== Data extract

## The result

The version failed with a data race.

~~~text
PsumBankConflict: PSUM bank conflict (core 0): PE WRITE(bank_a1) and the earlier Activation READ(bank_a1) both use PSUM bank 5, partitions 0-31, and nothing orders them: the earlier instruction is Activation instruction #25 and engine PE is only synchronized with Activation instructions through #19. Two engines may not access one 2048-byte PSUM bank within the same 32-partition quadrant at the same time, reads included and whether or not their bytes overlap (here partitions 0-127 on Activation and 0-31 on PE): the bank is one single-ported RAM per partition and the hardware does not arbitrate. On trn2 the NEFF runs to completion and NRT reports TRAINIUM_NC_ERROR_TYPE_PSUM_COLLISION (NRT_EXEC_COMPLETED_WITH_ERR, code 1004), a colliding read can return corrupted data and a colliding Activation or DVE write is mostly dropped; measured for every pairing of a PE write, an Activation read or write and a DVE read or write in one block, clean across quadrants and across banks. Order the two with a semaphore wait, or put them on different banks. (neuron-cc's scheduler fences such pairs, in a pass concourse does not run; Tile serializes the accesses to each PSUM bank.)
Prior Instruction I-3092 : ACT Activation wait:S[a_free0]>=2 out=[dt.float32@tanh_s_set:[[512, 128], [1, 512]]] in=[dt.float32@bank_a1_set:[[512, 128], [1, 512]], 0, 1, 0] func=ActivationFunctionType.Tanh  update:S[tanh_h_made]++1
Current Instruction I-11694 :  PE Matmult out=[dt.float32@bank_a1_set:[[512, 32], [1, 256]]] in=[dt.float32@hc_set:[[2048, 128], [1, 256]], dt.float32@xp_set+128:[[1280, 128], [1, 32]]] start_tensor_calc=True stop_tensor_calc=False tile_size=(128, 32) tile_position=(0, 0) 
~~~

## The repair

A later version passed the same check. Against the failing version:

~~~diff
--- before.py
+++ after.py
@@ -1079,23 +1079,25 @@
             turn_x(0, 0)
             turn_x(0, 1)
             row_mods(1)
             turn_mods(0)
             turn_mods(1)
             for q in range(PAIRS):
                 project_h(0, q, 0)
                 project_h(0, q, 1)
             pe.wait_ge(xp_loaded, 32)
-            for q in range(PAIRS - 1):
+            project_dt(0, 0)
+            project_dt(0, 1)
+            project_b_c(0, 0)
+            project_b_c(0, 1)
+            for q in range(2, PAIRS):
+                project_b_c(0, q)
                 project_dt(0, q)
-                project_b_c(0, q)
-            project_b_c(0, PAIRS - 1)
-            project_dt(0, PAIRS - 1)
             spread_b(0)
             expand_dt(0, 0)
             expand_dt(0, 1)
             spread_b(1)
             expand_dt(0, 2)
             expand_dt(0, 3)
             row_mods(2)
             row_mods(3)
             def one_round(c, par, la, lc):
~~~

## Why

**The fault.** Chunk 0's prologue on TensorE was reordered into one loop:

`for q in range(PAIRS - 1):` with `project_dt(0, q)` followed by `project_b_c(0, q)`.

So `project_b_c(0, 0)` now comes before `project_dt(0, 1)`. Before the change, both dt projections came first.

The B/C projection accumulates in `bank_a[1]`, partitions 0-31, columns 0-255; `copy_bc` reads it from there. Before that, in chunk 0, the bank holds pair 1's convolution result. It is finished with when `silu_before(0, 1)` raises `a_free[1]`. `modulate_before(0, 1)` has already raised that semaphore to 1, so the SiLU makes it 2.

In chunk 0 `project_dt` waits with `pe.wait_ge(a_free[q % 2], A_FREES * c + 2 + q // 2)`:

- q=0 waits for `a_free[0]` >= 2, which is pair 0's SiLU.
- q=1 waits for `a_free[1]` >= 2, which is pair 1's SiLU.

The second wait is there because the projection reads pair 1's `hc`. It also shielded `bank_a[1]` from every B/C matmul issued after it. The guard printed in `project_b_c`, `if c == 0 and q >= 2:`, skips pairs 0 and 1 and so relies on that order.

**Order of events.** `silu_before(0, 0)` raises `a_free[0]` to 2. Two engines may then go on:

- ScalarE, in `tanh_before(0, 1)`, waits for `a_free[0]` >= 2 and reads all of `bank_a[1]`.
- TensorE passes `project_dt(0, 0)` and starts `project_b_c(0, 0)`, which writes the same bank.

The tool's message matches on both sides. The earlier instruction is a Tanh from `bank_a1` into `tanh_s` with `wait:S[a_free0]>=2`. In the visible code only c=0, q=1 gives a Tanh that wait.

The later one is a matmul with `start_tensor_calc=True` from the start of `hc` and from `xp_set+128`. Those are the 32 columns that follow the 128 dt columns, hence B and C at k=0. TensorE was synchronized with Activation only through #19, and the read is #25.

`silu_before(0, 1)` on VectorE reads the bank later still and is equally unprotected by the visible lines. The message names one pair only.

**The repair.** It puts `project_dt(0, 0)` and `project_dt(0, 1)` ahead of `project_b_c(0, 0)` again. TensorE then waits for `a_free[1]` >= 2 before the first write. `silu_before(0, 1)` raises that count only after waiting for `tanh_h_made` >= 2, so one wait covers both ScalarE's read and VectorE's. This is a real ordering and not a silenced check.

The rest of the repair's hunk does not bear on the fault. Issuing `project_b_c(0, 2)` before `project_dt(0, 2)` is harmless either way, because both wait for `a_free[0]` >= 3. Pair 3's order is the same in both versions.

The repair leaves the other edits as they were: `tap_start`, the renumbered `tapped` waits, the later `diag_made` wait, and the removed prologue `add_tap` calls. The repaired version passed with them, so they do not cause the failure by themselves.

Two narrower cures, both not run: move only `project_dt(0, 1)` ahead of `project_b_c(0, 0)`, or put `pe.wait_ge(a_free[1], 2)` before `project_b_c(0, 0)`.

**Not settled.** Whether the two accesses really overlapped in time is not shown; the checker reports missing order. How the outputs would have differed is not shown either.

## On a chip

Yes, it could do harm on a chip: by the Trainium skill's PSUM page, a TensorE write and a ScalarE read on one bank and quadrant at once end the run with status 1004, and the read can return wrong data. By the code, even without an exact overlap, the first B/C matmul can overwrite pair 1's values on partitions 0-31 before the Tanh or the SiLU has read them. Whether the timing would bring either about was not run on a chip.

====

Task details. Where the listing above has a line with "- TensorE passes", start there, and output every line exactly through the line with "The repair leaves", which is also included.

Output for this task.
- TensorE passes `project_dt(0, 0)` and starts `project_b_c(0, 0)`, which writes the same bank.

The tool's message matches on both sides. The earlier instruction is a Tanh from `bank_a1` into `tanh_s` with `wait:S[a_free0]>=2`. In the visible code only c=0, q=1 gives a Tanh that wait.

The later one is a matmul with `start_tensor_calc=True` from the start of `hc` and from `xp_set+128`. Those are the 32 columns that follow the 128 dt columns, hence B and C at k=0. TensorE was synchronized with Activation only through #19, and the read is #25.

`silu_before(0, 1)` on VectorE reads the bank later still and is equally unprotected by the visible lines. The message names one pair only.

**The repair.** It puts `project_dt(0, 0)` and `project_dt(0, 1)` ahead of `project_b_c(0, 0)` again. TensorE then waits for `a_free[1]` >= 2 before the first write. `silu_before(0, 1)` raises that count only after waiting for `tanh_h_made` >= 2, so one wait covers both ScalarE's read and VectorE's. This is a real ordering and not a silenced check.

The rest of the repair's hunk does not bear on the fault. Issuing `project_b_c(0, 2)` before `project_dt(0, 2)` is harmless either way, because both wait for `a_free[0]` >= 3. Pair 3's order is the same in both versions.

The repair leaves the other edits as they were: `tap_start`, the renumbered `tapped` waits, the later `diag_made` wait, and the removed prologue `add_tap` calls. The repaired version passed with them, so they do not cause the failure by themselves.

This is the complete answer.